И вдруг вижу я: маленькое личико клюет меня и клюет (кто рисовал его простенькой кисточкой?), клюет меня слабеньким ртом.

— А кто же ты? — я беру это личико в ладони. — Я так хочу знать!

И сквозь острые зубки:

— Я Шура…

— Настоящая! — я мгновенно понял! — Неподдельная, душистый голос!

Но ложная Шура тоже была хороша. Я что-то понял о ней сегодня, но что, уже не помню. Золотой поясок блестел на ней. Я все позабыл о ней. Посылал ей приветы, свои поцелуи. Покачивала серьгами, сужала глаза, отворачивалась. Слабые были кудри затылка, непрокрашенные пряди блондэ.

Не целуй же, не целуй ты воздух, не люблю я его, застужает меня он. Крановщица я, трудовой день мой продуло весь, общежитие я, Александров, знаешь, нет? под Москвой — сто первый километр я, неподдельная я, ложно-мстительная, Шура народная, Клара культурная.

Клара крикнула из-под бра:

— Ты был на защите Белого дома?!

— Да что ты, нет! — крикнул ответно я.

Клара из-под бра засмеялась в лицо мне. В треугольнике света лицо ее было.

— Меня там убить могли! — кричал я Клариному лицу. — Меня могли танком задавить.

Клара сплюнула на пол и отвернулась, черноглазая.

— Мы с Кларой были, а ты не пошел бы, я сразу увидела. У тебя личико девчачье, беленькое. А мы с Кларой пошли. Мы за тебя и боролись, — звенел голосок Александрин, как звенели капельки-рюмочки.

— У тебя ресницы загинаются, ну прям как красотка! Мы боролись, чтоб жизнь стала для молодых. Так надоело кругом!

— Не говори! Не говори ему! — крикнула Клара, подавшись вперед.

— Клара тебя не простит. Все теперь уж. Я ее знаю. Не обижайся, пожалуйста, Клара за последнюю правду, никого не боясь, будет стоять. А я не буду. Мне все равно.

— Не тужи, Александра, — уговаривал я, пожимал ей, маленькой, плечи, гладил ей темечко.
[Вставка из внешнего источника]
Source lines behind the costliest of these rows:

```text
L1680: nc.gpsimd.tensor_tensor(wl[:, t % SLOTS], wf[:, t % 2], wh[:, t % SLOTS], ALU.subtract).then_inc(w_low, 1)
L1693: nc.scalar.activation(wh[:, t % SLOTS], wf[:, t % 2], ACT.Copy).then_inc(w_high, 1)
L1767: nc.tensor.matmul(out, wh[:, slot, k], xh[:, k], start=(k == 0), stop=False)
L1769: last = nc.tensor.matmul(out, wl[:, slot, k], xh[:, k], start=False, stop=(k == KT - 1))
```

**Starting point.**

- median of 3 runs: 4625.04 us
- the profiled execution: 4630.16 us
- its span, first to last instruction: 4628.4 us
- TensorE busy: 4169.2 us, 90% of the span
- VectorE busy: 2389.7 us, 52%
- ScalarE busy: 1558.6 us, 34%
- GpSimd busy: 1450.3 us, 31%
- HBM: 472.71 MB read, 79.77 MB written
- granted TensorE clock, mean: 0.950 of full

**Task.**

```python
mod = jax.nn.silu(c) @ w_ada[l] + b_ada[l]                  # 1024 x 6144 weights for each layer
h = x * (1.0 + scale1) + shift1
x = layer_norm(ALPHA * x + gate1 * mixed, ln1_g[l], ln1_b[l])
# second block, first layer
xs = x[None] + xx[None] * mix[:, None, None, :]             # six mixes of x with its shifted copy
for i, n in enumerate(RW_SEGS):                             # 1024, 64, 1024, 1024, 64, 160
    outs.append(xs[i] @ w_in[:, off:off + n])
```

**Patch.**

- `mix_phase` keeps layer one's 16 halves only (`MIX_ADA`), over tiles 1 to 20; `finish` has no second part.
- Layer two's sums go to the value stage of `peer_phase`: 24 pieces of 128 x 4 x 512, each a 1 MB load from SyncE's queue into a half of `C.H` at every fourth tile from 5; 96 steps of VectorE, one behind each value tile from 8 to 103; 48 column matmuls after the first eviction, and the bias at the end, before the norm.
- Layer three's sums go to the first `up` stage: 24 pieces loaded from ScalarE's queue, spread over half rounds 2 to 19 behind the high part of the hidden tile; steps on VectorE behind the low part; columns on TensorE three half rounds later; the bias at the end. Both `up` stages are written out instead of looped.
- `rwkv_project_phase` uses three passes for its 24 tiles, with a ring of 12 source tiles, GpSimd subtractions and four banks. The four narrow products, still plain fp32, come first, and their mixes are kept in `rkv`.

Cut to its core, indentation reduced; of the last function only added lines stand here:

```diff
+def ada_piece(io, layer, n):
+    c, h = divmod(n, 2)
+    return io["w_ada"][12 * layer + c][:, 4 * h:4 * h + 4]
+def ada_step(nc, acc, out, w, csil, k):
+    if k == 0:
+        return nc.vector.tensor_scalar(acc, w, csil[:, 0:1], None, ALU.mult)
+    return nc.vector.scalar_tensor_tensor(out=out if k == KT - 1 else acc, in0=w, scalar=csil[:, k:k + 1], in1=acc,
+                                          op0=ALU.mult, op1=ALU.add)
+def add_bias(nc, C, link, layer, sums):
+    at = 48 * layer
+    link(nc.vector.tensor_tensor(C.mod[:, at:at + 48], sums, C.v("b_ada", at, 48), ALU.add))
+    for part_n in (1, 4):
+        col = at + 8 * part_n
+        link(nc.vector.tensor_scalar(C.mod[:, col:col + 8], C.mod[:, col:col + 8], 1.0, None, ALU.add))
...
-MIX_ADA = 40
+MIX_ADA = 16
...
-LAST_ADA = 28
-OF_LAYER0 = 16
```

А как же? У нас с Кларой был, на тебя немного смахивает, автомеханик Виталик. Мы к нему потянулись, мы всего нажарили, наварили на его на двадцать третий февраль, хоть уже и не празднуют, а у нас в Александрове празднуют. Мы нагладились, накрутились, прибрались. Он пришел, все сожрал и спать лег, ни спасибо, девочки, ни хоть посидеть с нами. Я говорю, ну ладно, Виталик! давай, Клара, улыбаться, и все, он не подумает плохого, уйдет на работу, а мы давай ему матрац разрежем споднизу. Споднизу и тех вон жареных котлет, что мы сами крутили и жарили, вон, остались еще, их насуем в матрац и искусно зашьем и застелим. Пусть время идет, а он сначала не будет знать, что такое? Потом форточку станет не закрывать, потом вертеться начнет, все ворошить, искать, выть, ни за что не дотумкается! А знаешь, как мне на кране под небом холодно? Каждый день! Я же одна целый день там. Отчаянно сине там, а солнце только слепит, и стекла кабины моей не греют, вся я простыла.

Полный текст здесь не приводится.